9.1 About Planning Objects

Because your production environment is complex and changeable, an IT transformation project can take months, or even years, to complete. PlateSpin Transformation Manager supports rolling wave planning to accommodate the near-term and long-term planning of your transformation tasks.

PTM is designed to handle hundreds to tens of thousands of workloads per project. Within each project, you can schedule the transformations to occur in waves with smaller groupings of batches in each wave.

Figure 9-1 shows the parent-child relationships between planning objects: Organizations, Projects, Waves, Batches, and Workloads.

Figure 9-1 Parent-Child Relationships of Planning Objects

9.1.1 Organizations

An organization in PlateSpin Transformation represents a business organization or tenant that consumes the PTM services. PTM provides logical secure segregation of data for each organization.

9.1.2 Projects

Each organization in PlateSpin Transformation Manager can have one or more projects. The scope and purpose for each project depends on your business needs and migration goals. PTM provides logical secure segregation of data for each project.

9.1.3 Waves

You can organize the project’s transformation tasks in waves, as shown in Figure 9-2. For near-term waves, you can plan the tasks in detail. You can refine the transformation plan for future waves as newer and better information becomes available.

Figure 9-2 Wave Planning

9.1.4 Batches

Within a wave, batches group like workloads that you want to transform together. Batches can be more easily scheduled during intervals when Network resources are available. You can deliver valuable results in each batch and wave. Schedules are flexible. You can coordinate the start dates and cutover dates with stakeholders to work around planned events that are critical to the business.

Figure 9-3 Batch Planning

9.1.5 Applications

Applications represent the business purpose of workloads based on the software installed on them. They are defined at the project level, then associated as attributes of source workloads. Application information can help you identify workloads with interdependent or mutually exclusive relationships as you organize workloads for migration.

9.1.6 Workloads

Transforming workloads from their current operational mode to a future operational mode is the fundamental management goal for your transformation project. PlateSpin Transformation Manager helps you plan three types of transformation: automated, manual, and decommission. See Table 9-1 for a description of each transformation type.

Table 9-1 Transformation Planning

Transformation Type

Description

Automated

You import workloads and configure a custom transformation plan for each workload based on the target platform. PTM controls the migration workflow based on the migration preferences.

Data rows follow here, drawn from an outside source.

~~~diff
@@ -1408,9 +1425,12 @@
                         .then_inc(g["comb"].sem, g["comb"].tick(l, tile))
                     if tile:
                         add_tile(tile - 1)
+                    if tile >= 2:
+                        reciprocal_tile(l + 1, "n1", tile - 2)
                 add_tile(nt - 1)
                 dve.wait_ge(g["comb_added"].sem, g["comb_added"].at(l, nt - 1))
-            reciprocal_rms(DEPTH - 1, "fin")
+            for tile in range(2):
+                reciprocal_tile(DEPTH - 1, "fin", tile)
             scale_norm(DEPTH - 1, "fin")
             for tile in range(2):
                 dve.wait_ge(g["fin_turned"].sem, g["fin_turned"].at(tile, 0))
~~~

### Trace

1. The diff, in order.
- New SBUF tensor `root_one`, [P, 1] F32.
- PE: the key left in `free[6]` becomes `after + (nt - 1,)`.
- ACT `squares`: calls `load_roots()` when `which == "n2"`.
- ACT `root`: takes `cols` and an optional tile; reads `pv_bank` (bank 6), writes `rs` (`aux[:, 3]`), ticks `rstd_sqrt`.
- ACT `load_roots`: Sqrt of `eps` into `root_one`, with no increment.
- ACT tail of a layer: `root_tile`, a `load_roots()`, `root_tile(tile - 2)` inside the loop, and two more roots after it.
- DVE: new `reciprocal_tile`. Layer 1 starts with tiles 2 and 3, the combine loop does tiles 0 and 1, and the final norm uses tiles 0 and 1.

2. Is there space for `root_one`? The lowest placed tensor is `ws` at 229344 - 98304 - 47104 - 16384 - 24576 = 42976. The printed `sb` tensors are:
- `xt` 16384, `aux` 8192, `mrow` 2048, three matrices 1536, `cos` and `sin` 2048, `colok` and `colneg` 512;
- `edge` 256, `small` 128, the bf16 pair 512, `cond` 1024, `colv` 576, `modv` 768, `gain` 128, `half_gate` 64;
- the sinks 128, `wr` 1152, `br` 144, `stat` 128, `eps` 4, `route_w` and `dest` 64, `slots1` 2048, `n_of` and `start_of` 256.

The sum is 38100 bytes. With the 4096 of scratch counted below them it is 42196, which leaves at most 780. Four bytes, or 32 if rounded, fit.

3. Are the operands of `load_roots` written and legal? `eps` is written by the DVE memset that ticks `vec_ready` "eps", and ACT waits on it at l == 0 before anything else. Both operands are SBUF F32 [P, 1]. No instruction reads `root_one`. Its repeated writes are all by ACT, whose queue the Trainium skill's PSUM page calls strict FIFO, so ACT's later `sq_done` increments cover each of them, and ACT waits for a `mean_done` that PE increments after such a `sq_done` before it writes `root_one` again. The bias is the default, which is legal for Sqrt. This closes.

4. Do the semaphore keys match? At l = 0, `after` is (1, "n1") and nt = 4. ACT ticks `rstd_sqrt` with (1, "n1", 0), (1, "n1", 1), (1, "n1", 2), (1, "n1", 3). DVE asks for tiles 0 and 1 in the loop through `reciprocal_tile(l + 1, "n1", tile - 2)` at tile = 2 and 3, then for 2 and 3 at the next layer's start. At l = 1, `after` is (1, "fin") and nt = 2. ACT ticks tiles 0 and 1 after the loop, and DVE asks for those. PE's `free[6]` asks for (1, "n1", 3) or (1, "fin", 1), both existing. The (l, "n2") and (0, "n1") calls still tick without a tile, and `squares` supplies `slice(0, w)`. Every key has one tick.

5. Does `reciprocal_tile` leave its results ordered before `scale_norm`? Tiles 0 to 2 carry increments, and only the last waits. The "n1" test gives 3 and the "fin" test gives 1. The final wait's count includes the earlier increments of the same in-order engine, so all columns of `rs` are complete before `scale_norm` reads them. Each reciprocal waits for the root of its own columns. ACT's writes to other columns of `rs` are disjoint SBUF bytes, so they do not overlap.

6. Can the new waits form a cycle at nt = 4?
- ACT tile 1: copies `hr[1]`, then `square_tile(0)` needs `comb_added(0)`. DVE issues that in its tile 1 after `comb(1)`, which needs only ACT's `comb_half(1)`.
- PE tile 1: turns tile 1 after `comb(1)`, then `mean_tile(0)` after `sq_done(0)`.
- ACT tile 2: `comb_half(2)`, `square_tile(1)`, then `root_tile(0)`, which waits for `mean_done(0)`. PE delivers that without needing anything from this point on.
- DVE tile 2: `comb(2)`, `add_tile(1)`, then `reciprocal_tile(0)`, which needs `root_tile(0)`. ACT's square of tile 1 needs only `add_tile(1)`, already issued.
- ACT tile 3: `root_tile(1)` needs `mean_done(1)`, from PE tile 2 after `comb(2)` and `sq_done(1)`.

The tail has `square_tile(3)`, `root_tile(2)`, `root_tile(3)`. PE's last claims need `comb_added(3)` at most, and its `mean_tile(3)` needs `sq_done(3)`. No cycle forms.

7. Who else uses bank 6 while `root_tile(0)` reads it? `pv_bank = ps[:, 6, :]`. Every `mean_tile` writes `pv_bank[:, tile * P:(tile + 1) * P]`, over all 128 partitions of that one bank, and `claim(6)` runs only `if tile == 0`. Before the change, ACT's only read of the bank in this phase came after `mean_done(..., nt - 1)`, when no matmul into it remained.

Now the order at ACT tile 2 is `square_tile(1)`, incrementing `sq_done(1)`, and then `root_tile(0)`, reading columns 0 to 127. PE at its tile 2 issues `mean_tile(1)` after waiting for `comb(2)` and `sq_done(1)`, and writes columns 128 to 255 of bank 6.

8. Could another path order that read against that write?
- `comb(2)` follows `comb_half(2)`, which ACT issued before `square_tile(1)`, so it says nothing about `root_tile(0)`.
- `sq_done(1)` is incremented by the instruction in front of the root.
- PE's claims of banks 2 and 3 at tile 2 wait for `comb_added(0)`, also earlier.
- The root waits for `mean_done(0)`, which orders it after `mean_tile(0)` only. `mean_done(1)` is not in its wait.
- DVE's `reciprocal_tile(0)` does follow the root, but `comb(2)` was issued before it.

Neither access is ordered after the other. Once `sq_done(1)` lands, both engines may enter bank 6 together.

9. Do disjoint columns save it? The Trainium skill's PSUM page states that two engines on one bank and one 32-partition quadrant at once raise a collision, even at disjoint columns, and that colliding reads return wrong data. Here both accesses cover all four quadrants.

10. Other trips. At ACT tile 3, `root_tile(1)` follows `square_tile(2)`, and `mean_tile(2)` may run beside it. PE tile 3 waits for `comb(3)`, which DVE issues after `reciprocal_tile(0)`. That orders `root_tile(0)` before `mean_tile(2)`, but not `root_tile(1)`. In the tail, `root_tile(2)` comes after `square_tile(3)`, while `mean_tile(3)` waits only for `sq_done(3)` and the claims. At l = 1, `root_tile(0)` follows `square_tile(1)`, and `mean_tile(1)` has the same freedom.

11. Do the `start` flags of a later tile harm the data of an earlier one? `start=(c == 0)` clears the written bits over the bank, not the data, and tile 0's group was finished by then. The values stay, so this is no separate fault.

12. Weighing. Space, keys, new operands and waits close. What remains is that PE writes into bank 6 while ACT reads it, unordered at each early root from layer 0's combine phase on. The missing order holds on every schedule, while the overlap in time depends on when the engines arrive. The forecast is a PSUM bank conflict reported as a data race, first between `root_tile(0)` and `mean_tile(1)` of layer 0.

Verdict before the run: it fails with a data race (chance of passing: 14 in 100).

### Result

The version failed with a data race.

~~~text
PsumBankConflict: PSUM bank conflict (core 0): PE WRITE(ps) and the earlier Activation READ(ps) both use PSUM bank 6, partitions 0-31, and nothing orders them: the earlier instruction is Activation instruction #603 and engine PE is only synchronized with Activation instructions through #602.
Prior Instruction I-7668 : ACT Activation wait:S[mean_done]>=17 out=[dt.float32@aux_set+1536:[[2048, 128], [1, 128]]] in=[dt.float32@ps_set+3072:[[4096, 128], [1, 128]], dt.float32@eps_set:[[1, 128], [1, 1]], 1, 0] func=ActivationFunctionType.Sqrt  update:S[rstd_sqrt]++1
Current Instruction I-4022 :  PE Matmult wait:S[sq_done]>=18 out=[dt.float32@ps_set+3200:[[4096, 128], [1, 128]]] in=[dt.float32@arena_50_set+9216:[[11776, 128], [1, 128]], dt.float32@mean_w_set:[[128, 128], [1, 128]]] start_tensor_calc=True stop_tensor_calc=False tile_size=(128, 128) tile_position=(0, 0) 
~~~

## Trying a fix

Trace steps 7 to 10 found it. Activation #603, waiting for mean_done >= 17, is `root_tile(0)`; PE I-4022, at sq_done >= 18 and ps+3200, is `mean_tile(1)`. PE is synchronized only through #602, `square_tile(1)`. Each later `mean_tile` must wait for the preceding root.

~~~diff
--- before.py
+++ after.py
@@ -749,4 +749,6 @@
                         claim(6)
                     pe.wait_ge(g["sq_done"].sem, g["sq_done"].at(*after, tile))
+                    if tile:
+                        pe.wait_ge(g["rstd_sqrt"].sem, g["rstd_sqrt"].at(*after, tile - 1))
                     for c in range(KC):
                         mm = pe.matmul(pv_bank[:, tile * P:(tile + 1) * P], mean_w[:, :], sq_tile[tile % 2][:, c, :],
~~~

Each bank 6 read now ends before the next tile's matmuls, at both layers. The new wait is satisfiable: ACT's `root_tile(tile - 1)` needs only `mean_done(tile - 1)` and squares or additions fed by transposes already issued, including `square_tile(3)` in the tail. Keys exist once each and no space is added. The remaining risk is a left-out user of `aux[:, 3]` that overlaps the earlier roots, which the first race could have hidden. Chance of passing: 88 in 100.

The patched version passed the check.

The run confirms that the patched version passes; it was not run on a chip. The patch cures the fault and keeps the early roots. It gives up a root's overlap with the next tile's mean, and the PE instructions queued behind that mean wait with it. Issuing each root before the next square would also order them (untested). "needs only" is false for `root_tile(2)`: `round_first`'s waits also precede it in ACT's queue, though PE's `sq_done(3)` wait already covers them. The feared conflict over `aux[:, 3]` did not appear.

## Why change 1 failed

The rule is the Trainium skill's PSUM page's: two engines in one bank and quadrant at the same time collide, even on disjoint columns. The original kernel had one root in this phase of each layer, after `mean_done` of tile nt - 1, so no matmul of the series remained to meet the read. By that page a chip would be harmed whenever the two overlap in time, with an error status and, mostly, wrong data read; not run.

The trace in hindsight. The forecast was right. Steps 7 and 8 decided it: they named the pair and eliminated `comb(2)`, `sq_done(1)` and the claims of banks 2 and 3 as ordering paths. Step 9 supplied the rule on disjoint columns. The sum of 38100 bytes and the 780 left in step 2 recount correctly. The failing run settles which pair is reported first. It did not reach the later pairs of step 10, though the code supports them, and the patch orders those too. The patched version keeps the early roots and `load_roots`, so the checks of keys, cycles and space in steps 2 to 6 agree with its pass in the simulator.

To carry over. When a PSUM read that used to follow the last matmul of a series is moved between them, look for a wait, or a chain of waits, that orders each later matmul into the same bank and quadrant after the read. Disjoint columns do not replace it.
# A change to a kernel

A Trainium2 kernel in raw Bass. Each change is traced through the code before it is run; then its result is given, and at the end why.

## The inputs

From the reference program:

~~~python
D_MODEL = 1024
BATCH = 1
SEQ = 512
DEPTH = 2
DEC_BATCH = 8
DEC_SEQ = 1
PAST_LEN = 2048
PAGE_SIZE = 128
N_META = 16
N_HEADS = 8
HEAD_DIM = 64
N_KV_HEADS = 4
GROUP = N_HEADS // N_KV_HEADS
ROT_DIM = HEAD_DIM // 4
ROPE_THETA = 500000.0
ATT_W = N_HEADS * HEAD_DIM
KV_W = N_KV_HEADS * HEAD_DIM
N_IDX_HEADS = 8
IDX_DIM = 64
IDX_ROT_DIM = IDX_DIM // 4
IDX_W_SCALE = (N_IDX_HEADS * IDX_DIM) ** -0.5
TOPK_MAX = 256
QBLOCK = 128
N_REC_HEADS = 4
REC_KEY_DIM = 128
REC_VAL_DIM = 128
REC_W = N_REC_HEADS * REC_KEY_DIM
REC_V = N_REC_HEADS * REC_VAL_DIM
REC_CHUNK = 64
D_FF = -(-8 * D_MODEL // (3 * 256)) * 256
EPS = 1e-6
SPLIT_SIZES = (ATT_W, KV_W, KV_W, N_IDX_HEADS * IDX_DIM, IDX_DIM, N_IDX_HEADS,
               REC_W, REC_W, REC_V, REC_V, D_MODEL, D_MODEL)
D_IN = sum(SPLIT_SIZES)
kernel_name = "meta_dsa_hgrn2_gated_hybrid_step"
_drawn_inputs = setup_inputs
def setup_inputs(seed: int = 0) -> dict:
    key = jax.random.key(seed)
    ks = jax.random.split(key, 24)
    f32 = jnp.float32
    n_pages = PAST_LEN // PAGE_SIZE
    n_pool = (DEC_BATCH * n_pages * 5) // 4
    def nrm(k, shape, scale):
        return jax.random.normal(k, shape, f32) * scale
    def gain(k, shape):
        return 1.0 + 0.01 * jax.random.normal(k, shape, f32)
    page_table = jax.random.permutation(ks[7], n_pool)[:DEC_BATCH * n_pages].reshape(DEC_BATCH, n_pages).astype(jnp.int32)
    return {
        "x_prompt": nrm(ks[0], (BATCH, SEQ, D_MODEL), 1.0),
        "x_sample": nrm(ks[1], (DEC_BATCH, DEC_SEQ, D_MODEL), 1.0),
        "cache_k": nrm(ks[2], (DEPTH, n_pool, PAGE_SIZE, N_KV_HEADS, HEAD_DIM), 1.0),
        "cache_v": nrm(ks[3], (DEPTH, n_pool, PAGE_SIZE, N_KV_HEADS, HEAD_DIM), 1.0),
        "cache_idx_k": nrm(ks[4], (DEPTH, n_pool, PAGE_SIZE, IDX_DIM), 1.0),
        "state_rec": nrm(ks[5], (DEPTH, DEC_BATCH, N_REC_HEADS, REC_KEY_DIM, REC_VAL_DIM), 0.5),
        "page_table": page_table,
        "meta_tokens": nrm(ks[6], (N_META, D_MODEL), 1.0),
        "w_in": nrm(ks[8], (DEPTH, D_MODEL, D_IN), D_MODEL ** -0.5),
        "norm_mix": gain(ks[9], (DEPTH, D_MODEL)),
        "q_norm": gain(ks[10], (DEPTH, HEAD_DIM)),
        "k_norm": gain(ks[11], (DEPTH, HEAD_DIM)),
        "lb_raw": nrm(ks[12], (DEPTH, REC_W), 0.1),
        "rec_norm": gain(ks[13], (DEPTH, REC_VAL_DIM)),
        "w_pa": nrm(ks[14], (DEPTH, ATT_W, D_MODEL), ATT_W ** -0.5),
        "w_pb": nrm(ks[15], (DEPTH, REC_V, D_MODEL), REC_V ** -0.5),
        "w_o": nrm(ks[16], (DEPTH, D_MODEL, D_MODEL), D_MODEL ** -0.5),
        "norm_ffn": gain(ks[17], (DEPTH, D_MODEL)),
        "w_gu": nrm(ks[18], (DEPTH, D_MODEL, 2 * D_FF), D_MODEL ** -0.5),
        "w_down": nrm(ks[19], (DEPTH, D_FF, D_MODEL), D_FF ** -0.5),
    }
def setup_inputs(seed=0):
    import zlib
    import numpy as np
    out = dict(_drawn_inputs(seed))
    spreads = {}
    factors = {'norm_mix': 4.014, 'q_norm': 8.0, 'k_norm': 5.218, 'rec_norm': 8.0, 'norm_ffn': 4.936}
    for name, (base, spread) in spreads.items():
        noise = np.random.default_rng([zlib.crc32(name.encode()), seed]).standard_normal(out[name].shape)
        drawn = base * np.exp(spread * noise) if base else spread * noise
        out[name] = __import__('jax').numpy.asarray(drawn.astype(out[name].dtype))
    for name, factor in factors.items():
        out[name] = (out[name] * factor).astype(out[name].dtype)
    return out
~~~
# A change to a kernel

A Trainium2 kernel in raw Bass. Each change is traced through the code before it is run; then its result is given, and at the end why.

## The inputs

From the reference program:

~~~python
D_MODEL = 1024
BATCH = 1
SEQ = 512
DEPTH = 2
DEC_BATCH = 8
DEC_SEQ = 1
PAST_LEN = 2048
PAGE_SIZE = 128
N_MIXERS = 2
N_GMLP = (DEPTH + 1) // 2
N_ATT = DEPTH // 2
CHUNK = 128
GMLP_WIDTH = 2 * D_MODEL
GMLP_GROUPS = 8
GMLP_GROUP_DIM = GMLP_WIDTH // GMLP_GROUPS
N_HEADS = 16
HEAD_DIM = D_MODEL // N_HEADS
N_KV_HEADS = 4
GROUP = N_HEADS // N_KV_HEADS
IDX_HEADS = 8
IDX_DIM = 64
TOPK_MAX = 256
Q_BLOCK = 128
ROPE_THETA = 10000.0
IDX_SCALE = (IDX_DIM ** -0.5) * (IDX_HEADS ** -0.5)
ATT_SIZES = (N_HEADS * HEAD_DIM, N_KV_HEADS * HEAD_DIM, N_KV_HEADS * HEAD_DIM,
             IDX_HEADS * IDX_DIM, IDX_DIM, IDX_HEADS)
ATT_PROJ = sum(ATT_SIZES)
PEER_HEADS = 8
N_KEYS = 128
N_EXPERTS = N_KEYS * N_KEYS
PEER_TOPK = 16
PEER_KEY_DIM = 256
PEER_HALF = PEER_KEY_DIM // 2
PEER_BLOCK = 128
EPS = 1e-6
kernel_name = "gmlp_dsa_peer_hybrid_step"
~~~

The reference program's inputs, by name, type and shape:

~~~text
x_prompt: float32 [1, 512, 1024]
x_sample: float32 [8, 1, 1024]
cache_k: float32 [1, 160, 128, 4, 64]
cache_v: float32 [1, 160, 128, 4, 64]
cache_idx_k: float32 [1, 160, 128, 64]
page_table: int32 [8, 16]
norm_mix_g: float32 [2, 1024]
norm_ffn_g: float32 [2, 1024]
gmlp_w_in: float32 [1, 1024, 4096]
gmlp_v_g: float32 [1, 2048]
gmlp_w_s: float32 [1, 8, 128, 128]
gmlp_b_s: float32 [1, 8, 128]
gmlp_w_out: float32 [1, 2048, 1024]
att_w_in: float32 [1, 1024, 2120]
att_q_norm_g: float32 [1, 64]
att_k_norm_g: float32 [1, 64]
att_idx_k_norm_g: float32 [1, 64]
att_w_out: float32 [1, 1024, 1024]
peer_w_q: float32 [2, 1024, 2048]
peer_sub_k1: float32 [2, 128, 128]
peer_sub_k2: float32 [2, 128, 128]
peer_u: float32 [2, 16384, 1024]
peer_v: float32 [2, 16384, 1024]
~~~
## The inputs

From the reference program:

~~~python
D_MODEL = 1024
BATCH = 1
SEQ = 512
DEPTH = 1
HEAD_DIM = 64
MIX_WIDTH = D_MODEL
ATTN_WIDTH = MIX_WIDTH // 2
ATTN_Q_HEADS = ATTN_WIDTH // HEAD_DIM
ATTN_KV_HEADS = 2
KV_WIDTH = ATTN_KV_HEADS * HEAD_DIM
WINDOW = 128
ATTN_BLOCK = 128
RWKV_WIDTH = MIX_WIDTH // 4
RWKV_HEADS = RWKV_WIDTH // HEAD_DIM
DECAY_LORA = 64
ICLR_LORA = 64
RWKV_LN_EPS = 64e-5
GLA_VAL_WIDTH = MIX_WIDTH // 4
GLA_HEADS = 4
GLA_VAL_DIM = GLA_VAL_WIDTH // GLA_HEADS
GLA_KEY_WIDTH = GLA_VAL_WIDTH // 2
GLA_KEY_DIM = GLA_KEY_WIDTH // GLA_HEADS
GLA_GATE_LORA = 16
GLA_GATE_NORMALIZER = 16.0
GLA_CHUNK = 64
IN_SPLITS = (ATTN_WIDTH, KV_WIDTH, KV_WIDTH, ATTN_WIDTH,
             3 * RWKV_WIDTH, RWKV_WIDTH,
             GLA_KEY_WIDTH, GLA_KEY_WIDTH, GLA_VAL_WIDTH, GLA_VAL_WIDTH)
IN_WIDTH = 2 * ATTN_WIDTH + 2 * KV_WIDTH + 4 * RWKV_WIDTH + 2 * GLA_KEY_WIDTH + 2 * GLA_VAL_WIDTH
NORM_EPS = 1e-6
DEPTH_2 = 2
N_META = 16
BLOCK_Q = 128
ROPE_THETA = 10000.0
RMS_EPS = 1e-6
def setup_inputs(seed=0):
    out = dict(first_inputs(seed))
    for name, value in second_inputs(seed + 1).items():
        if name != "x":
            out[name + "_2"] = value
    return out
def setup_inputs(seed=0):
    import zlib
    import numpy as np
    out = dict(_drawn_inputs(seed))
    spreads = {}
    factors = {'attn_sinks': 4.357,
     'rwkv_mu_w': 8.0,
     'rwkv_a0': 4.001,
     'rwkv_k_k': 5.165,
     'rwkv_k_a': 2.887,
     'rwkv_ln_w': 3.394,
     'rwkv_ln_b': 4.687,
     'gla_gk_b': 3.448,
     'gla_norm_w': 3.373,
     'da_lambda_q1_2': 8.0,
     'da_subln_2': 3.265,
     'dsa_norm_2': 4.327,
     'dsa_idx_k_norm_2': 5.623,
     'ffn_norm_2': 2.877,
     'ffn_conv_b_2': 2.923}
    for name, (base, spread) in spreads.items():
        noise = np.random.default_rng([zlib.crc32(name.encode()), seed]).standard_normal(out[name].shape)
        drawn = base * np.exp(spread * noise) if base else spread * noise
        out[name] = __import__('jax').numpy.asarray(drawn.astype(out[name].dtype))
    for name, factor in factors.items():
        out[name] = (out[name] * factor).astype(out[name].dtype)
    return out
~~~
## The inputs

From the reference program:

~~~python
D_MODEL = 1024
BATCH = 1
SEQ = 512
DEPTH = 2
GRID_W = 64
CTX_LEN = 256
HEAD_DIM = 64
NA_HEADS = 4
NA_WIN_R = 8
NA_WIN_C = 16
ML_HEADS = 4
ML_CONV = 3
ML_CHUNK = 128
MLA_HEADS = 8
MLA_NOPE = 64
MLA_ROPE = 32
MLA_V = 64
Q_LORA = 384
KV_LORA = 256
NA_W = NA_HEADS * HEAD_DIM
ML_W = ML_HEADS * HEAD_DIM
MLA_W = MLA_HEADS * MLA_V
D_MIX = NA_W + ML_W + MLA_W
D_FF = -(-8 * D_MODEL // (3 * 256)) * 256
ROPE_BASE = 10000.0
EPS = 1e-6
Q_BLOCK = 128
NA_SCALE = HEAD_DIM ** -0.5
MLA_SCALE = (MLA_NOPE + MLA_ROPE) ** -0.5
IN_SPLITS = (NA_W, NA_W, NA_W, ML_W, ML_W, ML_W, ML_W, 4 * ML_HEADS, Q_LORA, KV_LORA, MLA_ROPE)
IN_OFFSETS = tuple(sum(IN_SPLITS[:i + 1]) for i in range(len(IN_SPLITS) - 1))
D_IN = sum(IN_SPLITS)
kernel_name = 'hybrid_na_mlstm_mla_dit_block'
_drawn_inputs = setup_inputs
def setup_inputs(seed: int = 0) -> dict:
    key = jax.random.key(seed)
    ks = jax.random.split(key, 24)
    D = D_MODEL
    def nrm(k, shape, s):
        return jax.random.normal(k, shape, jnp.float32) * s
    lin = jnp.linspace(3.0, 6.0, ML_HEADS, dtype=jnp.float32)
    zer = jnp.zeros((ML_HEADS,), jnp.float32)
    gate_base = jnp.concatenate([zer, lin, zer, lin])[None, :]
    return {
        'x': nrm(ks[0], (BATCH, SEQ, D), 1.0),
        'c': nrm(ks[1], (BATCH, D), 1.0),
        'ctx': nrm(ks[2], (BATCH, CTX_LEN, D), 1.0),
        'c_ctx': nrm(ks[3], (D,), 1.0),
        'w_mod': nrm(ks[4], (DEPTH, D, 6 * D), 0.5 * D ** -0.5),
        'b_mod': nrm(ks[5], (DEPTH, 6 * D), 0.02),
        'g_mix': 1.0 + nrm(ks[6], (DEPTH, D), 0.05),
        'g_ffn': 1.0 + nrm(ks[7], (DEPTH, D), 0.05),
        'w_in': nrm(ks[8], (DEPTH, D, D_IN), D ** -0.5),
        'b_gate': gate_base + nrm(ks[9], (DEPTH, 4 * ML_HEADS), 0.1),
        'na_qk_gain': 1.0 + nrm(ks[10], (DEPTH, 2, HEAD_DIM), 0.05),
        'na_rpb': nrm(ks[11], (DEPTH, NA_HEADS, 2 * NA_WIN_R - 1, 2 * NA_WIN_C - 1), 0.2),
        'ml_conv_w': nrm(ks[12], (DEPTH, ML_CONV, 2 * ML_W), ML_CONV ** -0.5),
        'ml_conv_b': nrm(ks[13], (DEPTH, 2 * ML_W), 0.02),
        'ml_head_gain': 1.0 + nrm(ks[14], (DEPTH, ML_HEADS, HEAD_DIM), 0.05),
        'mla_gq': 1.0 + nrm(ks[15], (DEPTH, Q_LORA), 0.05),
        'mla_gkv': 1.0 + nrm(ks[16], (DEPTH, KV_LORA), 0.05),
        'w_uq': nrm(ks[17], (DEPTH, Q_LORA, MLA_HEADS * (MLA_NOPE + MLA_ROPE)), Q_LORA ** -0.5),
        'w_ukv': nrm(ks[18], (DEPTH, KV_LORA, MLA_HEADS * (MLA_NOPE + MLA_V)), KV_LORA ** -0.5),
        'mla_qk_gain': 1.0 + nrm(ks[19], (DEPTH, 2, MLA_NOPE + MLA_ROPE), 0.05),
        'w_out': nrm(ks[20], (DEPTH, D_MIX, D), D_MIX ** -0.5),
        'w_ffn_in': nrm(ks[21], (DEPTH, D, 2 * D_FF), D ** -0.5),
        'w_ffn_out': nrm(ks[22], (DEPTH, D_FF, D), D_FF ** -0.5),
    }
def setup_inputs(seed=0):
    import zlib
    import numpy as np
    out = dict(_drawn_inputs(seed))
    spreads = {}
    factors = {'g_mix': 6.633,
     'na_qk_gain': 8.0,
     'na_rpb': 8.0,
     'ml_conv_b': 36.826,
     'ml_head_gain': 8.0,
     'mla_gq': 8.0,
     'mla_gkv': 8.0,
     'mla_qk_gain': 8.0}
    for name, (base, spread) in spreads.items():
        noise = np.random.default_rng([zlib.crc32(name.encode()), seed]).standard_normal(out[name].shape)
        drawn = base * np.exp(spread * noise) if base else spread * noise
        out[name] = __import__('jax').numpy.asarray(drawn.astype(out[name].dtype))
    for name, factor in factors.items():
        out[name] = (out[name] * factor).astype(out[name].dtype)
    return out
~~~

Manual or Manual (Tracking)

You import workloads and configure a basic transformation plan for each workload.

For manual migrations, you manually enter the migration status changes for the imported workloads as migration tasks are completed.

For manual migrations with tracking, you perform the external migrations using your PlateSpin Migrate servers. PTM automatically gets the migration status from the Migrate server as migration tasks are completed.

Decommission

You import workloads and configure a basic transformation plan for each workload. You manually enter the status changes as tasks are completed for decommission.